Data entries:

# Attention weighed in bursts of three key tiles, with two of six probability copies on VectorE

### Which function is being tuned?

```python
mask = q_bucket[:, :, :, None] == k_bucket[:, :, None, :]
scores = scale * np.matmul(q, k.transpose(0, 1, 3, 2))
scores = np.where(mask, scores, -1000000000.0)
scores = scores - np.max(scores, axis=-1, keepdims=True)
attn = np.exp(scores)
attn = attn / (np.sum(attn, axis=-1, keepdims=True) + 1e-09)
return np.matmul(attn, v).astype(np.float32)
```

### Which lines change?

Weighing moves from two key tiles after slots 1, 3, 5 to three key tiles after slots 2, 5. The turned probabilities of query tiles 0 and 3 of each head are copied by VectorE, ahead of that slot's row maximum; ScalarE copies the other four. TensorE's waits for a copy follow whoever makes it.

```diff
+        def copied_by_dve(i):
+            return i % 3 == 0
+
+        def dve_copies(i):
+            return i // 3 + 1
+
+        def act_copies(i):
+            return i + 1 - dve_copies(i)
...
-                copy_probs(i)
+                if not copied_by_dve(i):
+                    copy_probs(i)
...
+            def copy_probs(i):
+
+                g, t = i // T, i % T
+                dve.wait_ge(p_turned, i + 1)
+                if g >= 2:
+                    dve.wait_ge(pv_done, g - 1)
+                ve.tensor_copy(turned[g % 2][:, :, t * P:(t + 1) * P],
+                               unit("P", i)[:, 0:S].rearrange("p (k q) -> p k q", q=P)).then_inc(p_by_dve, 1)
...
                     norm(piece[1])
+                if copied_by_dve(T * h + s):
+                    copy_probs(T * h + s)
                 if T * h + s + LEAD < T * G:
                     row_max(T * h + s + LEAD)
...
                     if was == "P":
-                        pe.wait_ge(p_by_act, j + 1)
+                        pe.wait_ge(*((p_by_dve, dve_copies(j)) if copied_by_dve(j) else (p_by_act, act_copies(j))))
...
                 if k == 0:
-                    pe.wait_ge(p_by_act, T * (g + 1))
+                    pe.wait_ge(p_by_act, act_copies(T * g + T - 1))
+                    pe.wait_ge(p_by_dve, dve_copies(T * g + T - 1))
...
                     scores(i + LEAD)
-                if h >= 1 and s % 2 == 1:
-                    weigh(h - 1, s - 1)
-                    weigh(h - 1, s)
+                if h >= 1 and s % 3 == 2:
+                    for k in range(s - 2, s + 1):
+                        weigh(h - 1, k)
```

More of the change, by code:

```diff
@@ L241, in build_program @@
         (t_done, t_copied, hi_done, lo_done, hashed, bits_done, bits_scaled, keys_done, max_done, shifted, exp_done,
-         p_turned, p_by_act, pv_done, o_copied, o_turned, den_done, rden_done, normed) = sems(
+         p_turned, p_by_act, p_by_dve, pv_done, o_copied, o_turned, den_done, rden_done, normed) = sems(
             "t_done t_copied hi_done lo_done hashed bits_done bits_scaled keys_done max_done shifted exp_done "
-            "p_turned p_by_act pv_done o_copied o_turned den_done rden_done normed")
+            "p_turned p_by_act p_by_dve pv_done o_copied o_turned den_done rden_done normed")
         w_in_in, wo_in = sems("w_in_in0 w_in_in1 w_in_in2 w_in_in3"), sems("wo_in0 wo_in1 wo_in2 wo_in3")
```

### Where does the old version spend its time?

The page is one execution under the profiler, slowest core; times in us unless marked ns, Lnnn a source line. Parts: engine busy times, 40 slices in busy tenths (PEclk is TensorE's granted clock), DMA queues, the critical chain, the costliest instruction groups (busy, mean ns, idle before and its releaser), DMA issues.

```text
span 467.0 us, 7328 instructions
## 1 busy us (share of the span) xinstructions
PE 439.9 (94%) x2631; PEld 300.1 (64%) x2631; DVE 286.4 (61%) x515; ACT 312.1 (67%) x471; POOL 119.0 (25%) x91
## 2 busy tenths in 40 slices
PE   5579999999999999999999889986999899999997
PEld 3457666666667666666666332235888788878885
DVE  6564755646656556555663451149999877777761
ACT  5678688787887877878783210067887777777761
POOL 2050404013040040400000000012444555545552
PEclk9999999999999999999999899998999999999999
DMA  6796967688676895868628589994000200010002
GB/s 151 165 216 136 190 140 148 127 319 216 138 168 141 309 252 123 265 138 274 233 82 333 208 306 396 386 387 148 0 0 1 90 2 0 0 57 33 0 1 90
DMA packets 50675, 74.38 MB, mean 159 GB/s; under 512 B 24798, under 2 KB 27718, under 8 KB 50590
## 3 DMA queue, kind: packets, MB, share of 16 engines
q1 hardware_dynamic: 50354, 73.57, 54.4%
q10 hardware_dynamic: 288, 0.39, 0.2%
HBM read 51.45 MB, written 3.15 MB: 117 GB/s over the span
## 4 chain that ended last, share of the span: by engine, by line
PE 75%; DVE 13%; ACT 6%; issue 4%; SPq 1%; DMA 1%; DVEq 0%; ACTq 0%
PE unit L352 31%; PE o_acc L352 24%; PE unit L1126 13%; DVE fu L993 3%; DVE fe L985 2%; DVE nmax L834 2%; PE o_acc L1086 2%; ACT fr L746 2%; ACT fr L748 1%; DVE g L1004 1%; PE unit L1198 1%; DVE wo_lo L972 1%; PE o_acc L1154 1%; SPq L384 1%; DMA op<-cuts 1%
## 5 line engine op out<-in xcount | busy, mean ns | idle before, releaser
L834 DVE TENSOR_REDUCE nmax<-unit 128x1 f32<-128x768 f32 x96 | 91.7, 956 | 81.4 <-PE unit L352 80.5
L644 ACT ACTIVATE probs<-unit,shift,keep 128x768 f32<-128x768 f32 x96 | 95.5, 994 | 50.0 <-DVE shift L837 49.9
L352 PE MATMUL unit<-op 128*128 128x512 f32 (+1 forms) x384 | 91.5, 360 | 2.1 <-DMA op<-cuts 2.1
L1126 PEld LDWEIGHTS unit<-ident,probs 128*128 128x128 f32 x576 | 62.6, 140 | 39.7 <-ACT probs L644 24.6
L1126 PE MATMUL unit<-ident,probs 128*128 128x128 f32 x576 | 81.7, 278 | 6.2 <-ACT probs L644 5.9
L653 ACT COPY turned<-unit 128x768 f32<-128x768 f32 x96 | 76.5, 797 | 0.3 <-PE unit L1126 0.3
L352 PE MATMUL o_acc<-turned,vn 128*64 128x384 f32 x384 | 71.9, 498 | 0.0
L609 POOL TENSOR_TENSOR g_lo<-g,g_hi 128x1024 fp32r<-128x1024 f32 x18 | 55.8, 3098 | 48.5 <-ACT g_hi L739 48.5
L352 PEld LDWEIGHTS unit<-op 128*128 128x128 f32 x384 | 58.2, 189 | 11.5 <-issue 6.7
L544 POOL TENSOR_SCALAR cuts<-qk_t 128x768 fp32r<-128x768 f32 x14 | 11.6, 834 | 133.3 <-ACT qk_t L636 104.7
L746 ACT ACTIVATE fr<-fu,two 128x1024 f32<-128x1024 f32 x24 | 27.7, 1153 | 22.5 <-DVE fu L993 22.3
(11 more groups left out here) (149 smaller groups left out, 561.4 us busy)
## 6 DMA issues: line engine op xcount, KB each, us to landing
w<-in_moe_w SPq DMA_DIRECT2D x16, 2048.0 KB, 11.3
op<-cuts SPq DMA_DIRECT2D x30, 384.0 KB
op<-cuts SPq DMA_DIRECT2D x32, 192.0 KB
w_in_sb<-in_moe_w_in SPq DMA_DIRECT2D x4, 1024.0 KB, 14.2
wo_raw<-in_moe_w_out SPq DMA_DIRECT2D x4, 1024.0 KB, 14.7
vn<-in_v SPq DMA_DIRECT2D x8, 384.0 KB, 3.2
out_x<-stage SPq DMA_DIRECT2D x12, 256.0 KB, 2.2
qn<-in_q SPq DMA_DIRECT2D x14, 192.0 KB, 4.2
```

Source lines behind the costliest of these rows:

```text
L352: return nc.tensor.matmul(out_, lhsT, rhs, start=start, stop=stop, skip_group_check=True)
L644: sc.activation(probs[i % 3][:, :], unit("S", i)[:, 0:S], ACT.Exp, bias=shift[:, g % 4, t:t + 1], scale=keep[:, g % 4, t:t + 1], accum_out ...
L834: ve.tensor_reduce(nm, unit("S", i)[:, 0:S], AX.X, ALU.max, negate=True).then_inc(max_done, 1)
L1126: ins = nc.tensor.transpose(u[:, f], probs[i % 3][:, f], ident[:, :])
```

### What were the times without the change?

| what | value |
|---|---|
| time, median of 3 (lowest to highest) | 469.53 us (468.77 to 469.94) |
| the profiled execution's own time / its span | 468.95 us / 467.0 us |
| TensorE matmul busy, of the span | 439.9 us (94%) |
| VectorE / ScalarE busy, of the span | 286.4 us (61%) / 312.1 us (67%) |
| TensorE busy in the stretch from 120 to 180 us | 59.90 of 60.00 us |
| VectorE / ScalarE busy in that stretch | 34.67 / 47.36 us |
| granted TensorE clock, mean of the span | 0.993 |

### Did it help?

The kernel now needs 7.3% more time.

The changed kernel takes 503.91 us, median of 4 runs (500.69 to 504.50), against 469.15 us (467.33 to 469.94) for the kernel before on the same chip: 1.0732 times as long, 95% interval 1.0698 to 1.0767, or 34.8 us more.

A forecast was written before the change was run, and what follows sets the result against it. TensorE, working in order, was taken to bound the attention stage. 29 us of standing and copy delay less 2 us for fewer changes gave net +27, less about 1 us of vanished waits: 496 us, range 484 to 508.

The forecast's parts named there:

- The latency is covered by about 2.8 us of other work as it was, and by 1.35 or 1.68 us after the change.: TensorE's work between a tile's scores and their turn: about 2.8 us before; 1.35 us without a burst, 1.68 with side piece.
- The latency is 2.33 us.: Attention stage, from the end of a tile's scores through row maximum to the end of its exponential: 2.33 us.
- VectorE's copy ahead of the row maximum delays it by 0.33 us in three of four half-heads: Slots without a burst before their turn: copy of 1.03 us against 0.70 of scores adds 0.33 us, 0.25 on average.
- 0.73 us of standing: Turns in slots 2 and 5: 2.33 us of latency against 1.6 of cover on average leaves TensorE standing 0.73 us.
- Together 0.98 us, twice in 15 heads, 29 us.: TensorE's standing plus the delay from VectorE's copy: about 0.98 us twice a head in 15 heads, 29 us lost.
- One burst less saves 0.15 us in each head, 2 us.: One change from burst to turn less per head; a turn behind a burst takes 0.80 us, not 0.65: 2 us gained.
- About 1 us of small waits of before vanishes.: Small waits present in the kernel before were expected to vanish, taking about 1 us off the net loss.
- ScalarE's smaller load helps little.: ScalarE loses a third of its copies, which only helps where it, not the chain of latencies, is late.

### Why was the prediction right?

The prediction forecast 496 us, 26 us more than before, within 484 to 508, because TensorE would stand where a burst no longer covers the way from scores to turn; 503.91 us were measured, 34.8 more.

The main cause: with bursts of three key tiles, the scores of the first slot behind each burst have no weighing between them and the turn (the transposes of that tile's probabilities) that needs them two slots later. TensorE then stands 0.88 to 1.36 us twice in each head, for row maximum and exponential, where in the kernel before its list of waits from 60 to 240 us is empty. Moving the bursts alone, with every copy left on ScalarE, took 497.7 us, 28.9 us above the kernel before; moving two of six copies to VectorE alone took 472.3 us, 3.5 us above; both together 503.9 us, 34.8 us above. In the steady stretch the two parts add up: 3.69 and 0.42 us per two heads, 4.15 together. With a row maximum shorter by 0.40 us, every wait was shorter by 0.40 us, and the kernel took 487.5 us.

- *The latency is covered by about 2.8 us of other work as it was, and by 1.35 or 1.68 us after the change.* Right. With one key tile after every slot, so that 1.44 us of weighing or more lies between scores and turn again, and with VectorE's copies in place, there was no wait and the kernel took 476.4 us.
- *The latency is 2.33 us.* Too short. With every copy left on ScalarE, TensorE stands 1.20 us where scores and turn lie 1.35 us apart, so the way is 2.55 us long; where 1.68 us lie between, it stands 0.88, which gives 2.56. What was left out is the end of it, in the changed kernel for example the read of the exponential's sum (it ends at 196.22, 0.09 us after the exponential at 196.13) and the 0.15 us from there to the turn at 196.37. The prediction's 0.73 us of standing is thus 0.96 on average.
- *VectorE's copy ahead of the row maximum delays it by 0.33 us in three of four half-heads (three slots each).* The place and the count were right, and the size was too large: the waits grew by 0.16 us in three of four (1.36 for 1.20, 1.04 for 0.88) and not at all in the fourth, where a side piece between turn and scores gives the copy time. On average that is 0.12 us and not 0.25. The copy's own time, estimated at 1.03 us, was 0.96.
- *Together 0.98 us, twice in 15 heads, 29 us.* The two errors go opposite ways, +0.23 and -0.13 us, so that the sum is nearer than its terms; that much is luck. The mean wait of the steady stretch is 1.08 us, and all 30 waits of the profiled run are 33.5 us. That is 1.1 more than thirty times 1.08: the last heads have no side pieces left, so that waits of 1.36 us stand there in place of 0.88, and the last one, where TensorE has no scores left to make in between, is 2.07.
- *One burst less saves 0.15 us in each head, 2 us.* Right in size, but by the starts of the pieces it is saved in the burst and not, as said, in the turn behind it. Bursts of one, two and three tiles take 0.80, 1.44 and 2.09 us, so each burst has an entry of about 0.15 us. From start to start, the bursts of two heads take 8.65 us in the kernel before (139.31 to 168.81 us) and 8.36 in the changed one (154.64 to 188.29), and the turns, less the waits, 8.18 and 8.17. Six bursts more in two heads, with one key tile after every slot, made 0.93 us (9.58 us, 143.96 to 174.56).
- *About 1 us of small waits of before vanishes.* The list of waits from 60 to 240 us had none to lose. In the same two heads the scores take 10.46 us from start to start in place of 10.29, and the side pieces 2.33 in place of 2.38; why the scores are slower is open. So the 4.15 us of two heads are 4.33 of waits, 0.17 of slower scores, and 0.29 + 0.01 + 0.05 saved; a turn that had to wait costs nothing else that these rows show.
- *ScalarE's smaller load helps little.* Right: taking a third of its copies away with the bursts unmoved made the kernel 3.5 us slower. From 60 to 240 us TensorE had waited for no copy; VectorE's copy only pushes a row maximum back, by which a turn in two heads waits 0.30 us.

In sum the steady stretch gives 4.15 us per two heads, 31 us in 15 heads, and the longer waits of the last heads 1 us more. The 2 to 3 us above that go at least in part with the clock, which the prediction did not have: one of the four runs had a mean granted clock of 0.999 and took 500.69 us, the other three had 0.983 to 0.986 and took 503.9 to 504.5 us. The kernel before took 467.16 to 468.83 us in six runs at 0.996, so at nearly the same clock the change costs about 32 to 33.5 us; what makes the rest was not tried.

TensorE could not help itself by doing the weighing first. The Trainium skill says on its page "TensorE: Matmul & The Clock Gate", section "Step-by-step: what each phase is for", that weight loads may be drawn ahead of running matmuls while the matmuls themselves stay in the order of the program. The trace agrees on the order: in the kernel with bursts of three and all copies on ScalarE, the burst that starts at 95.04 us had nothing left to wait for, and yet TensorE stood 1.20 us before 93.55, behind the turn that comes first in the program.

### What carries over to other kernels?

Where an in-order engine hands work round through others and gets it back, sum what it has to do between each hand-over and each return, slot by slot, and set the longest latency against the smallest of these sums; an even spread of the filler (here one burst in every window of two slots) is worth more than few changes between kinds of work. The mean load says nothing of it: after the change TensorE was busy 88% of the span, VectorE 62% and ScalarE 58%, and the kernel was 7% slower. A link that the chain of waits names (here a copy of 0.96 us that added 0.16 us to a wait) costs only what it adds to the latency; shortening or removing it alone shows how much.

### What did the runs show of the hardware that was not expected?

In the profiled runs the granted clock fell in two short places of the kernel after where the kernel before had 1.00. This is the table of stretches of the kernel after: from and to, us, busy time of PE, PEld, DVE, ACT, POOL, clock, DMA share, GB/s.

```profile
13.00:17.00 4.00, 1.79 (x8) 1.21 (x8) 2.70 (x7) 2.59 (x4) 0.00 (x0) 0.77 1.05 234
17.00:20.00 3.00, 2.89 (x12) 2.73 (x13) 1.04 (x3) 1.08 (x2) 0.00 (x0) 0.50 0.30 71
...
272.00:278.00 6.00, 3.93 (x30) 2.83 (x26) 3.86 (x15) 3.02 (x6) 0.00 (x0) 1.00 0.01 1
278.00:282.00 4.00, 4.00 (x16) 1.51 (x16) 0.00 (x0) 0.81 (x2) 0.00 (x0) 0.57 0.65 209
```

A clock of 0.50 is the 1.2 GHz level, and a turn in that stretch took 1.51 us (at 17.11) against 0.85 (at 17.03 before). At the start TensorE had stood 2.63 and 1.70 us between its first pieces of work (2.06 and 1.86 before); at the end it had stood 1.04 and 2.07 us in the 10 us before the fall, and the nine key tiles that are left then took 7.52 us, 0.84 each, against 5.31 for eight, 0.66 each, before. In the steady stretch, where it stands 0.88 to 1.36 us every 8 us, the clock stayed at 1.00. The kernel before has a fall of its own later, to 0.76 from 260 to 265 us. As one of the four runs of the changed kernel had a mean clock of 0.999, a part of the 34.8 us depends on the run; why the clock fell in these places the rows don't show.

## WORK TASK
Return the entries above unchanged, starting at the first line and stopping after the line with "### Which lines change?".

## RESULT FOR THIS EXERCISE
# Attention weighed in bursts of three key tiles, with two of six probability copies on VectorE

### Which function is being tuned?

```python
mask = q_bucket[:, :, :, None] == k_bucket[:, :, None, :]
scores = scale * np.matmul(q, k.transpose(0, 1, 3, 2))
scores = np.where(mask, scores, -1000000000.0)
scores = scores - np.max(scores, axis=-1, keepdims=True)
attn = np.exp(scores)
attn = attn / (np.sum(attn, axis=-1, keepdims=True) + 1e-09)
return np.matmul(attn, v).astype(np.float32)
```

### Which lines change?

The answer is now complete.